Tip: When writing regular expressions above, we used “raw string” notation (adding r before the string). A “raw string” means that each character in the string has its original meaning. To put it more directly, there are no so-called escape characters in the string. Because there are many metacharacters and places that need to be escaped in regular expressions, if you don’t use raw strings, you need to write backslashes as \\. For example, \d representing digits must be written as \\d, which is not only inconvenient to write but also difficult to read.

Example 2: Extract domestic mobile phone numbers from a piece of text.

The following figure shows the mobile phone number segments launched by the three domestic operators as of the end of 2017.

Mobile phone number segments

import re

# Create regular expression object, using lookahead and lookbehind to ensure no digits should appear before or after the phone number
pattern = re.compile(r'(?<=\D)1[34578]\d{9}(?=\D)')
sentence = '''Important things are said 8130123456789 times, my phone number is 13512346789 this lucky number,
not 15600998765, nor 110 or 119, Wang Dachui's phone number is 15600998765.'''
# Method 1: Find all matches and save to a list
tels_list = re.findall(pattern, sentence)
for tel in tels_list:
    print(tel)
print('--------Gorgeous divider--------')

# Method 2: Get match objects through iterator and get matched content
for temp in pattern.finditer(sentence):
    print(temp.group())
print('--------Gorgeous divider--------')

# Method 3: Find all matches by specifying search position through search function
m = pattern.search(sentence)
while m:
    print(m.group())
    m = pattern.search(sentence, m.end())

Note: The regular expression for matching domestic mobile phone numbers above is not good enough, because numbers starting with 14 are only 145 or 147, and the above regular expression does not consider this situation. To match domestic mobile phone numbers, a better regular expression would be: (?<=\D)(1[38]\d{9}|14[57]\d{8}|15[0-35-9]\d{8}|17[678]\d{8})(?=\D).
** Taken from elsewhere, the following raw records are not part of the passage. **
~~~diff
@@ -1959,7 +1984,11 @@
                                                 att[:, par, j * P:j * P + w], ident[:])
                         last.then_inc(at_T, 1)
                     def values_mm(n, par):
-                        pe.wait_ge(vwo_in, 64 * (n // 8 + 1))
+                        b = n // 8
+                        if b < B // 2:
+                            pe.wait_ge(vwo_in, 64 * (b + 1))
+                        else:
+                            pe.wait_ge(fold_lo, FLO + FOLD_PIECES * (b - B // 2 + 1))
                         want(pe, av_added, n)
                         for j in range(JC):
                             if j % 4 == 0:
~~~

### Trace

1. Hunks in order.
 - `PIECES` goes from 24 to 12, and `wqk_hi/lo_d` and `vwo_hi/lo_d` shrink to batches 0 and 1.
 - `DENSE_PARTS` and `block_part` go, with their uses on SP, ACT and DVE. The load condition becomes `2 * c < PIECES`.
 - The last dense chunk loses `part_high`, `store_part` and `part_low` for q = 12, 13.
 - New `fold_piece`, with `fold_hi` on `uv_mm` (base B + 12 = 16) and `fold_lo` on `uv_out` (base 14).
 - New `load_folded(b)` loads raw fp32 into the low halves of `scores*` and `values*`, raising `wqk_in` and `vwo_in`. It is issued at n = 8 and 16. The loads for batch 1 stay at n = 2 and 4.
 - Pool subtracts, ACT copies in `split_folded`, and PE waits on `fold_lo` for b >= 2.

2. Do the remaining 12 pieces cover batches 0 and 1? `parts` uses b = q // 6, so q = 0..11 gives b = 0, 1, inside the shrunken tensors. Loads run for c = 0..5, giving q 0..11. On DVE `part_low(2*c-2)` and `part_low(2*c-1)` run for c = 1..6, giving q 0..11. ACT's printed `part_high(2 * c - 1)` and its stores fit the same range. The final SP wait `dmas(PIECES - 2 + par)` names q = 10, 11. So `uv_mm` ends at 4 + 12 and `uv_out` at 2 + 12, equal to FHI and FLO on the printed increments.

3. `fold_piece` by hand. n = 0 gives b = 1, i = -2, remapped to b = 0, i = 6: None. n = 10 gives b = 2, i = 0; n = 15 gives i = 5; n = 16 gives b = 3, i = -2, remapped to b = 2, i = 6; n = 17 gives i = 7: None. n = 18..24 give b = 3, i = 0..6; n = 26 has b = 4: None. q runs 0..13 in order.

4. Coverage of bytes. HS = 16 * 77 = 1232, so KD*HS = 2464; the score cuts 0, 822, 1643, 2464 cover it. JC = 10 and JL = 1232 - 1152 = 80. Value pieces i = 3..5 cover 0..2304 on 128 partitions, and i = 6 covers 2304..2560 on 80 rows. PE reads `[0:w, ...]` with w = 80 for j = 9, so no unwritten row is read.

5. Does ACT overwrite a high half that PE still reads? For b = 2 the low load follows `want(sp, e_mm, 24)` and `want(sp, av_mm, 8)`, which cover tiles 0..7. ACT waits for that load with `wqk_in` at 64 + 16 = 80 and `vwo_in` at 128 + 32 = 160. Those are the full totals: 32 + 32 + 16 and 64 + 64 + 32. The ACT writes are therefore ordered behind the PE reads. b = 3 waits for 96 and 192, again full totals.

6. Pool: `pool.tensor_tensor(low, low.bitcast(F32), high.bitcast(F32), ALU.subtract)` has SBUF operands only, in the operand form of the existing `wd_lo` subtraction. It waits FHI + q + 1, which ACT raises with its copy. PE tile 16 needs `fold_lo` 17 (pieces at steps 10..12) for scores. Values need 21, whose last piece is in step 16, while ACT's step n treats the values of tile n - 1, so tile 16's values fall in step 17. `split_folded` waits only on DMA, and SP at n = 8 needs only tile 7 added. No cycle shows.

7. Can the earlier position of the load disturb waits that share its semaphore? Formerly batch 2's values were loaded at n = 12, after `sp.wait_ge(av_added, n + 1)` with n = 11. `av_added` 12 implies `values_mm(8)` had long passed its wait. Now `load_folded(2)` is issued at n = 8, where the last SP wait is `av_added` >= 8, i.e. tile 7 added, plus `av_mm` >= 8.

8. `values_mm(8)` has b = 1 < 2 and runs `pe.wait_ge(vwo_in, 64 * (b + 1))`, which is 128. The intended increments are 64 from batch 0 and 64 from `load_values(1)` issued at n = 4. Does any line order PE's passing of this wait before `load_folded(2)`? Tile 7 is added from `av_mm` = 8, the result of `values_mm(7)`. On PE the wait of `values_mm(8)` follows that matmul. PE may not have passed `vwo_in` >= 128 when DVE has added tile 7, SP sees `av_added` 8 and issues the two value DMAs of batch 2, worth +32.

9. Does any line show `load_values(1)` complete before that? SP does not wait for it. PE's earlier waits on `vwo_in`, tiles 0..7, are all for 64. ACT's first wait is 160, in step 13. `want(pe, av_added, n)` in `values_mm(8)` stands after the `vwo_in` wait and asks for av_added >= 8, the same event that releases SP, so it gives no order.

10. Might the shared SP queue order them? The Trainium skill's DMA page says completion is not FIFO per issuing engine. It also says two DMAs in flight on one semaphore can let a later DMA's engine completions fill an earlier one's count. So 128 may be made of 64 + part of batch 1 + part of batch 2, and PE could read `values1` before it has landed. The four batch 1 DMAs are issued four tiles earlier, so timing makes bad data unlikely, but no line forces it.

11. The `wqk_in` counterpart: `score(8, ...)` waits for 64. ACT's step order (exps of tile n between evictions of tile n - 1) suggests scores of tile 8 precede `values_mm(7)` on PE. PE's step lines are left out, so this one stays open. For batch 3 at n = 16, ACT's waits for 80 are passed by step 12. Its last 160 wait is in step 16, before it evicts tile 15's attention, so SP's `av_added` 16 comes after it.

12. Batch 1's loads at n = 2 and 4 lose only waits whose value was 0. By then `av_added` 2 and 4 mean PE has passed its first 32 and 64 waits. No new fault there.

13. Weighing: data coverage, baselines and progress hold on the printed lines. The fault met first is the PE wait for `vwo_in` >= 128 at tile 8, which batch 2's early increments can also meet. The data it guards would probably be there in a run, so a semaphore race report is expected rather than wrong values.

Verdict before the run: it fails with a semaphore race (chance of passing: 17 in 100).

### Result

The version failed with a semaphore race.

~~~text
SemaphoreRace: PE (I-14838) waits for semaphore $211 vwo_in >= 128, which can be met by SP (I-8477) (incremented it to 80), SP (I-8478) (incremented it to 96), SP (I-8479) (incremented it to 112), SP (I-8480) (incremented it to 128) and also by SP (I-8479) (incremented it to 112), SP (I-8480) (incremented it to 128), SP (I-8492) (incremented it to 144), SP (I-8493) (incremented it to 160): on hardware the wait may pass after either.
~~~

It seems that there are already mobile phone numbers starting with 19 and 16 in China, but this is temporarily not in our consideration.

Example 3: Replace inappropriate content in strings

import re

sentence = 'Oh, shit! Are you stupid? Fuck you.'
purified = re.sub('fuck|shit|stupid|idiot',
                  '*', sentence, flags=re.IGNORECASE)
print(purified)  # Oh, *! Are you *? * you.

Note: The regular expression-related functions in the re module all have a flags parameter, which represents the matching flags of regular expressions. Through this flag, you can specify whether to ignore case when matching, whether to perform multiline matching, whether to display debugging information, etc. If you need to specify multiple values for the flags parameter, you can use the bitwise OR operator to stack them, such as flags=re.I | re.M.

Example 4: Split long strings

import re

poem = 'Moonlight before my bed, like frost on the ground. I raise my head to see the moon, lower it thinking of home.'
sentences_list = re.split(r'[,.]', poem)
sentences_list = [sentence for sentence in sentences_list if sentence]
for sentence in sentences_list:
    print(sentence)

Summary

Regular expressions are really very powerful in string processing and matching. Through the above examples, I believe everyone has already felt the charm of regular expressions. Of course, writing a regular expression is not so easy for beginners, but many things come with practice. Just be bold and try. There is an online regular expression testing tool that I believe can help you to a certain extent.